A água escorria de seu cabelo.

Sua camisa estava grudada no corpo, e seus lábios tremiam.

“Eli”, eu disse, puxando-o para dentro.

“Onde está seu guarda-chuva, meu amor?”

Ele encontrou meu olhar, e meu estômago se apertou.

Rezei para que não fosse o azul.

Por favor, não o azul.

“Ele se foi, mãe”, ele sussurrou.

O guarda-chuva azul nunca tinha sido caro.

Tinha um cabo de madeira, um botão prateado meio emperrado e a letra inclinada de Darren escrita por dentro da alça, porque Eli costumava perder tudo quando era pequeno.

Mas aquele guarda-chuva, ele nunca havia perdido.

Darren o comprara para ele dois meses antes de a doença tirá-lo de nós.

Desde então, Eli o levava para todos os lugares.

“O que você quer dizer com ‘se foi’?” perguntei.

Eli engoliu em seco.

“Desculpa, mãe.

Eu dei para alguém.”

“Você deu embora?

E quanto a…”

Seu queixo baixou.

Por um breve momento, eu não fui gentil.

Eu não fiquei orgulhosa.

Eu era apenas uma viúva exausta olhando para mais um lugar vazio onde meu marido costumava existir.
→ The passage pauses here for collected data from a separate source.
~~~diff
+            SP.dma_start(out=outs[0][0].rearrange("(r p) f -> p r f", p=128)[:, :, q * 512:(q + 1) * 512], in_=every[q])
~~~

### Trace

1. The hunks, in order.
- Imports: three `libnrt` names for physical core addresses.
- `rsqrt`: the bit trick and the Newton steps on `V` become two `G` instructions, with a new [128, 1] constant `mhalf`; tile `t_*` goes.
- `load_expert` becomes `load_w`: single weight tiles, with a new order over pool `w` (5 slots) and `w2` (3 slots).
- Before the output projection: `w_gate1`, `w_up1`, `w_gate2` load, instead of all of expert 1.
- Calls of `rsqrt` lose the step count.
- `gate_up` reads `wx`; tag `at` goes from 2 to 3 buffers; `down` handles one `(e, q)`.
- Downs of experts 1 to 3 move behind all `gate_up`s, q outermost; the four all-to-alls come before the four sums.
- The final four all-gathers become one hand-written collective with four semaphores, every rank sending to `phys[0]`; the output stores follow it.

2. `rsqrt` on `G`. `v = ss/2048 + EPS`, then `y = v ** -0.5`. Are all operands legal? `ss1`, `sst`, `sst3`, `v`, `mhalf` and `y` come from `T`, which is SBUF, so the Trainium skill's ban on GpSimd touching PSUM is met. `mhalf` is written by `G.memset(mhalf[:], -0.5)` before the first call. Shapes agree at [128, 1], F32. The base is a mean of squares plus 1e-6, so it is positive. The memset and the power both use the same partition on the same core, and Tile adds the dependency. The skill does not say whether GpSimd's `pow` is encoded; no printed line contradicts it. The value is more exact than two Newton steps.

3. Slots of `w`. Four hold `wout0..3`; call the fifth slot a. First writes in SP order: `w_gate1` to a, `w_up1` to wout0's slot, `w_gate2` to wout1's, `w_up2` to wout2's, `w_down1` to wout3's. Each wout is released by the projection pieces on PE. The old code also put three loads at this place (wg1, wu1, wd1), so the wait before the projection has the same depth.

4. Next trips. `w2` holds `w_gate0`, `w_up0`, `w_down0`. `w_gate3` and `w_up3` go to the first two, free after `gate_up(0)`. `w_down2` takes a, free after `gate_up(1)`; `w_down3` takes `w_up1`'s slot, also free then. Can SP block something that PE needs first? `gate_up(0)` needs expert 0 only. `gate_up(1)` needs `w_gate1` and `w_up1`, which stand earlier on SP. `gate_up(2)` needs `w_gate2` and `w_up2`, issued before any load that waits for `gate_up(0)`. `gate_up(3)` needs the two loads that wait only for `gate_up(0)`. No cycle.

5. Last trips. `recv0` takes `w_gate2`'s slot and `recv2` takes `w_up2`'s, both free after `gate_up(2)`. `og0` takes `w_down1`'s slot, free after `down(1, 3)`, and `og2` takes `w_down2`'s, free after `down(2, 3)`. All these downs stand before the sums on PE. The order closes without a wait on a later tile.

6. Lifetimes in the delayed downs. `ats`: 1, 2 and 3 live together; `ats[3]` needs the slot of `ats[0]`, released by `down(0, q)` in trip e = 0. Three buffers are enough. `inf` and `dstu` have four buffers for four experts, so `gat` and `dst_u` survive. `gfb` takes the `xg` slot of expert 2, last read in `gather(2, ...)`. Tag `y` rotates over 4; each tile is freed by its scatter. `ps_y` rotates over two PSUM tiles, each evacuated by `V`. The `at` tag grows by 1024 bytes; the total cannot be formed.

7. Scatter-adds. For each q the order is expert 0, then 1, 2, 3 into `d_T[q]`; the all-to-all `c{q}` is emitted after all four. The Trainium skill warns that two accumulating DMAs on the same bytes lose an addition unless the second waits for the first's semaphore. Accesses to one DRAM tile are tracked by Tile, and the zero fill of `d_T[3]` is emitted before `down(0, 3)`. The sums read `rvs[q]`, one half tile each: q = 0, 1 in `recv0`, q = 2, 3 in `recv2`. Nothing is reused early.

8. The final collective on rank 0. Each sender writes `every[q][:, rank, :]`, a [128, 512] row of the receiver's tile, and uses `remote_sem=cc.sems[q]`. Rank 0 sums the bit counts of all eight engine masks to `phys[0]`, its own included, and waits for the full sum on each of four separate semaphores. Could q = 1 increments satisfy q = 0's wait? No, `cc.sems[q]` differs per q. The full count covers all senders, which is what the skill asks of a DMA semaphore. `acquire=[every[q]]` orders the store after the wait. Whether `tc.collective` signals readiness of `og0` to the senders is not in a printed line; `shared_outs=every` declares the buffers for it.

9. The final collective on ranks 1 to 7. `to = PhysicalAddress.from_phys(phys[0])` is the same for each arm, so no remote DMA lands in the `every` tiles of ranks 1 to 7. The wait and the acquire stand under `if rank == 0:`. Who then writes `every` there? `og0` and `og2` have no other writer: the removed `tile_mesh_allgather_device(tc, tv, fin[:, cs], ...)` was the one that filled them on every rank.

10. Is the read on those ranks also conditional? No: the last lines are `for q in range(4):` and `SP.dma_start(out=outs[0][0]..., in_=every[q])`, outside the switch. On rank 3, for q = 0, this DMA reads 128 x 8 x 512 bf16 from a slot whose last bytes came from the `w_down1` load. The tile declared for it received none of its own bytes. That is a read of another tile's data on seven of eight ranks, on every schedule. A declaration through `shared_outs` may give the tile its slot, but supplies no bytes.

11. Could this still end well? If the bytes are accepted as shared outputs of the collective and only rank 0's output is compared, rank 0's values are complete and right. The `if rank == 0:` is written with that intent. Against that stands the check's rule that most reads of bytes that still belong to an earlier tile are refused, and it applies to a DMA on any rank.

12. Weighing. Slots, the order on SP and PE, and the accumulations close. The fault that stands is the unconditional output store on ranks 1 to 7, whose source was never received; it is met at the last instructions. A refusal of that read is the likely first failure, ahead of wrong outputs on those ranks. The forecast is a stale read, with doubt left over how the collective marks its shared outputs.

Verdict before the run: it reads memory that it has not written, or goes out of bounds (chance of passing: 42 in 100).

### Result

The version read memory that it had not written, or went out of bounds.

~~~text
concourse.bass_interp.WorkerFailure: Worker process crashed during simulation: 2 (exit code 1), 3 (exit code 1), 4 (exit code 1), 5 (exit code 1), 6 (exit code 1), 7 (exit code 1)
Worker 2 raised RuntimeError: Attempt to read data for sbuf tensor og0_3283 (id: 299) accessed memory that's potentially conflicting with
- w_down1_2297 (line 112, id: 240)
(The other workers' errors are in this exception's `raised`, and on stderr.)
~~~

“Eli, aquilo era do seu pai.”

“Eu sei.”

“Então por que você o deu embora?”

“Havia uma moça no ponto de ônibus”, ele disse rapidamente.

“Ela estava grávida, mãe.

Muito grávida.

Ela estava chorando, o casaco dela estava encharcado, e ninguém estava ajudando.”

Eu só consegui encará-lo.

“Então você deu sua jaqueta também?”

Ele olhou para sua camisa úmida.

“Ela também estava com frio.

E precisava se preocupar com ela e com o bebê.

Se eu ficasse doente, você faria sopa para mim, e eu ficaria bem.”

Levei os dedos à boca.

Como eu poderia continuar com raiva?

“Eli…”

“Eu não queria perdê-lo”, ele disse.

“Eu prometo.

Mas papai sempre dizia que a gente não espera para ajudar.”

Aquelas palavras drenaram toda a minha raiva.

Darren dizia isso o tempo todo.

Quando o carro de um vizinho não queria pegar.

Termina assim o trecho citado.